身为人母最让何晓玫悸动的,是真正接触到人由出生到逐渐成长,在时间的洪流中毫不停留的惊奇,这让她格外珍惜与孩子相处的时光。于是何晓玫邀约了数十位一至五岁的小朋友参与演出,舞作就在她家老二四个月大时开始排练。
「用身体说话」是舞者最佳的表现方式,但是将专业舞者和一般人的身体一起放在舞台上,却是舞者何晓玫心动的部分。身为两个孩子的母亲,使何晓玫将这份悸动转化成亲子间的互动,她不仅将这份乐趣展现在舞台上,更融合于生活中,甚至更将母爱的包容心扩张到女性主义的探索。
与亲子互动而产生的舞蹈
很多人认为身为舞者最好别怀孕,否则会摧毁她们姣好的身材,影响曼妙的舞姿,但身为专业舞者的何晓玫却持相反意见。何晓玫表示,肢体的语言不只专业舞者才能展现,事实上,一般人无意间的举手投足就会是一个舞蹈动作。她甚至认为,专业舞者的身体由于经过严格训练,肢体的结构会呈现因太过精准而冷酷的美感,但一般人的身体却依旧保存著纯粹朴实的体态。
多年前,何晓玫就计划要结合舞者和一般人在舞台上舞出欢乐的气氛,但不巧她怀孕了,身体出现强烈不适应的害喜症,为了母亲和胎儿的安全考量,何晓玫只得暂时收起她的企画案。没想到一放就是三年时间,直到老二出生,一股强烈的创作欲促使她将理念整理完成。两年前她结合风动舞团创作了《跳动的摇篮.旋转的天堂》。
何晓玫表示,身为人母后最让她悸动的是她真正接触到人的身体。由出生到逐渐成长,小婴儿开始会坐、会爬、会站、会走、会笑、会哭,样样都让她惊奇,她不禁想到人体的成长在时间的洪流中毫不停留,因此要格外珍惜。于是她邀约了数十位一至五岁的小朋友参与演出,舞作就在她家老二四个月大时进排练场,十个月大时正式演出。
虽然事隔二年,但回想这段往事何晓玫仍忍不住提高嗓门说,「那真是一场很大的挑战!」小孩子和动物通常是从事艺术工作者公认最难掌控的对象,何况是数十位差不多年龄的孩童集聚一堂,但何晓玫仍不怕苦愿决心一试,于是这支舞逐渐演变成亲子间的互动。

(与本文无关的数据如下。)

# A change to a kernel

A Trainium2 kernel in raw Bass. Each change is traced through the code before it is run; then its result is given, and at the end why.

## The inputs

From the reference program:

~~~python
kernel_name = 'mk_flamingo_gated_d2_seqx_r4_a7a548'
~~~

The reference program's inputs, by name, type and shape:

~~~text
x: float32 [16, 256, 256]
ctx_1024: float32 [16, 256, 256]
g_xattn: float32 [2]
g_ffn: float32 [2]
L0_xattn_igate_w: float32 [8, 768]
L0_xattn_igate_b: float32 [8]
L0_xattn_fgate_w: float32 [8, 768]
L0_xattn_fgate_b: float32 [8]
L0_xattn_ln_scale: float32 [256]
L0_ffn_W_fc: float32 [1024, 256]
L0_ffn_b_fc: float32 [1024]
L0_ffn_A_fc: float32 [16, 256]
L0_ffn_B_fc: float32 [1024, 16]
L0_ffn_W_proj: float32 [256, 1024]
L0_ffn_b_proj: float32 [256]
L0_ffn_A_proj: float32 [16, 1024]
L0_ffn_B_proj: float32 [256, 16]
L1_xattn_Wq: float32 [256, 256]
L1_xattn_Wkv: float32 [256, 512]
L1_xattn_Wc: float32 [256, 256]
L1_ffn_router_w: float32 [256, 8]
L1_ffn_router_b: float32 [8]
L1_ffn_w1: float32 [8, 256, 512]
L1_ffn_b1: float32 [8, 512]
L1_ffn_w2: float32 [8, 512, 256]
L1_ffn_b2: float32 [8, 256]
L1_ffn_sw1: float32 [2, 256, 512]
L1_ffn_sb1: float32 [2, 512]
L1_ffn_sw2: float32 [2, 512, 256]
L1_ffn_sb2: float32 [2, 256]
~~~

何晓玫表示,为了譲孩子不怕剧场的环境,她邀请父母一起参与。每天在国家戏剧院实验剧场,孩子们在父母的陪伴下,随著音乐自然舞动,就像上创意课般,孩子也高高兴兴地学会互动,日子久了也产生了默契。这些孩子在一起非但不会吵架,有时还会彼此照顾,对他们而言就像是跨出了社交圈的第一步。演出时由于环境熟悉,年龄较大的孩子虽知道是在表演,但也不怯场,他们自然的演出,更将舞台上的欢乐传达给现场的观众,使整场演出充满了温馨祥和的亲情。
这支舞作虽在舞台上谢幕,但何晓玫的创作热力却持续延烧至公共电视《水果冰淇淋》儿童节目〈亲子律动〉单元,并担任云门舞集舞蹈教室的「儿童生活律动」召集人,使孩子在肢体创作空间中找到快乐和自我满足,也启发了幼童深潜的多元智能。
回头探索女性自身的意义
在编作《跳动的摇篮.旋转的天堂》之时,何晓玫不否认是将母爱宣泄而出,但随孩子的成长,她的创作又出现了自己的声音。她创作的内容不再提小孩,而是回头做女性主义的探索。何晓玫表示,这并不是生产后才衍生的思维,而是早在一九九一年的一支独舞《盛开之前》,就已经开始了女性对自我的探索。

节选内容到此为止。